Bei den jüngsten UN-Klimagesprächen in Ägypten (COP27) diskutierten regionale Führer die Notwendigkeit, dass die Industrie selbst ihren CO2-Fußabdruck verringert, wenn die globalen Emissionsziele erreicht werden sollen. „Der Tourismussektor braucht einen Neustart“, sagte Khalida Bouzar, die Regionaldirektorin des Entwicklungsprogramms der Vereinten Nationen für die arabischen Staaten.

Aber auf andere Weise bleiben die Anpassung an den Klimawandel und der Klimaschutz im Nahen Osten ein nachträglicher Gedanke. Auch hier ist Jordans Erfahrung aufschlussreich. Die Umsetzung hängt von der knappen Unterstützung durch Geber ab. Jordaniens aktuelle nationale Tourismusstrategie erwähnt den Klimawandel nicht einmal als zentrale Herausforderung.

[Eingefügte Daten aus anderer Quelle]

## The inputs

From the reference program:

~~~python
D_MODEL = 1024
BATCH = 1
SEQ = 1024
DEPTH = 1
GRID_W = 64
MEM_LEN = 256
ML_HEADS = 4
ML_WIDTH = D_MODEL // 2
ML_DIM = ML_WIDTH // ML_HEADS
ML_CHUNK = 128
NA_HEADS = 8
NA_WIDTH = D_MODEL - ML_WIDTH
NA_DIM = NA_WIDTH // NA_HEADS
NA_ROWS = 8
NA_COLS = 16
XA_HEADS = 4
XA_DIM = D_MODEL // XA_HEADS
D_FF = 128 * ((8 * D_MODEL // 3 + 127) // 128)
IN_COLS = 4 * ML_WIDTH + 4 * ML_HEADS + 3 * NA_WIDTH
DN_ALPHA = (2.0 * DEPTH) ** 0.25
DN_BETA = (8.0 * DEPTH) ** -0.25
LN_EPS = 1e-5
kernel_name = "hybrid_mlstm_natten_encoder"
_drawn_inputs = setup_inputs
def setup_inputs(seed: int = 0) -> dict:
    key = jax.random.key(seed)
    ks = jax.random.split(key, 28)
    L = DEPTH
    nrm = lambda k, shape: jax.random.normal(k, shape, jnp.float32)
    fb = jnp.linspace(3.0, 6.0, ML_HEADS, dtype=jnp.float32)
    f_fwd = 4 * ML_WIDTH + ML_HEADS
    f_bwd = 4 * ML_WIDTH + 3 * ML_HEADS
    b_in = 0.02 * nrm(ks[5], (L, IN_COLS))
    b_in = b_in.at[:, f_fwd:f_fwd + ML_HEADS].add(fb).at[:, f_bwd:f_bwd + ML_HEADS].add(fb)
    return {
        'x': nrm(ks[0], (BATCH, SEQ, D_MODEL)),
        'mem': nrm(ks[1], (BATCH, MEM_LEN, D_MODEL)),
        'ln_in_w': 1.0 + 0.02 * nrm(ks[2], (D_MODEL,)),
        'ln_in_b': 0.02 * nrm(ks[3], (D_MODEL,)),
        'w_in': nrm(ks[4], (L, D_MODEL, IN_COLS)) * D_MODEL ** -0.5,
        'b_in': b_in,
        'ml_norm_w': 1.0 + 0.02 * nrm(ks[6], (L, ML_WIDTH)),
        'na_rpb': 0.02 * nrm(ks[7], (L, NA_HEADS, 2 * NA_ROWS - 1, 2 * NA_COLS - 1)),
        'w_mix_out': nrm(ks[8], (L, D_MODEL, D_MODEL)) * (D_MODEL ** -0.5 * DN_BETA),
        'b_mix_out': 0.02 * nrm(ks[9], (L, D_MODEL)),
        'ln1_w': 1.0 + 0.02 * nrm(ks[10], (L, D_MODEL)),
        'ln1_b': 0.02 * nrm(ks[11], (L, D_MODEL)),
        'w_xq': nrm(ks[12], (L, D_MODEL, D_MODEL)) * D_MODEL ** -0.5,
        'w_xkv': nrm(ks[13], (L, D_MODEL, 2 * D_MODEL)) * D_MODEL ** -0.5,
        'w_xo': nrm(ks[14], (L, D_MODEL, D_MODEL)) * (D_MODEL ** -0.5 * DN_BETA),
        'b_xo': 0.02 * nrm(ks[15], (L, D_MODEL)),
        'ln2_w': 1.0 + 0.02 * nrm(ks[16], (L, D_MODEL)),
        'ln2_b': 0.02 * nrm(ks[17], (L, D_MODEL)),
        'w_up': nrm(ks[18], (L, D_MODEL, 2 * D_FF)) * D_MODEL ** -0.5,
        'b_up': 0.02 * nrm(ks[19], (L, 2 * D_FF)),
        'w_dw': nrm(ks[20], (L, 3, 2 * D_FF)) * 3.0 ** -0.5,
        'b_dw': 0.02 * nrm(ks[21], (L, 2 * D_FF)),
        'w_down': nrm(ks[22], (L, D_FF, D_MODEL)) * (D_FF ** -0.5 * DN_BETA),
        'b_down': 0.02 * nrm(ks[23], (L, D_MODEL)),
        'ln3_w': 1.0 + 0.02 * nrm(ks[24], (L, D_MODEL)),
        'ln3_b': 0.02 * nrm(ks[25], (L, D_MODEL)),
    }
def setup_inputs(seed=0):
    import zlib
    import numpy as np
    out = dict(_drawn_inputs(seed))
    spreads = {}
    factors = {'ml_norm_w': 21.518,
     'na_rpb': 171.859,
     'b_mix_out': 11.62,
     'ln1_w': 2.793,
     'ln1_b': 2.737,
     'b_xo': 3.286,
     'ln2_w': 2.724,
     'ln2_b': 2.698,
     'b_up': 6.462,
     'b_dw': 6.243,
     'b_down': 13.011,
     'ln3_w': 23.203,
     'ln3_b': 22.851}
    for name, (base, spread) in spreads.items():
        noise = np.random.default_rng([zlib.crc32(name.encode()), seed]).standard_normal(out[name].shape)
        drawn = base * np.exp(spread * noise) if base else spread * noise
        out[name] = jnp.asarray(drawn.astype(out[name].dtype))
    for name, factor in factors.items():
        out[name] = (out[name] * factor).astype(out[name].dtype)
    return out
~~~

Tatsächlich stellt Jordanien wirtschaftliche Prioritäten vor Umweltbelange. Ein typisches Beispiel: der Plan der Regierung, den Kupferabbau im Biosphärenreservat Dana zuzulassen, dem größten Schutzgebiet des Landes und Heimat von 894 Pflanzenarten, 190 Vogelarten, 37 Säugetierarten und 36 Reptilienarten.

Bisher hat der Klimawandel Touristen in der Region nicht abgeschreckt.

Die Weltmeisterschaft, die diese Woche in Katar begonnen hat, wird voraussichtlich mehr als eine Million Besucher in den kleinen, erdgasreichen Golfstaat locken. Der Tourismussektor Saudi-Arabiens wird voraussichtlich im nächsten Jahr das Niveau vor der Pandemie übertreffen, während die WTCC prognostiziert, dass der Tourismus bis 2030 jährlich um durchschnittlich 11 % wachsen wird, was ihn zum am schnellsten wachsenden Sektor im Nahen Osten macht.

Sogar Weltführer strömten nach Abschluss der COP27-Klimaverhandlungen in Sharm El Sheikh zu den Touristenattraktionen Ägyptens.

Aber bevor sich die Länder mit der Erholung des Tourismus nach Covid zu wohl fühlen, müssen die Regierungen den Zusammenhang zwischen Klimawandel und wirtschaftlichem Überleben herstellen. Der Nahe Osten hat bereits gesehen, was eine Pandemie der Tourismusbranche antun kann. Wir können es uns nicht leisten, noch einmal verbrannt zu werden.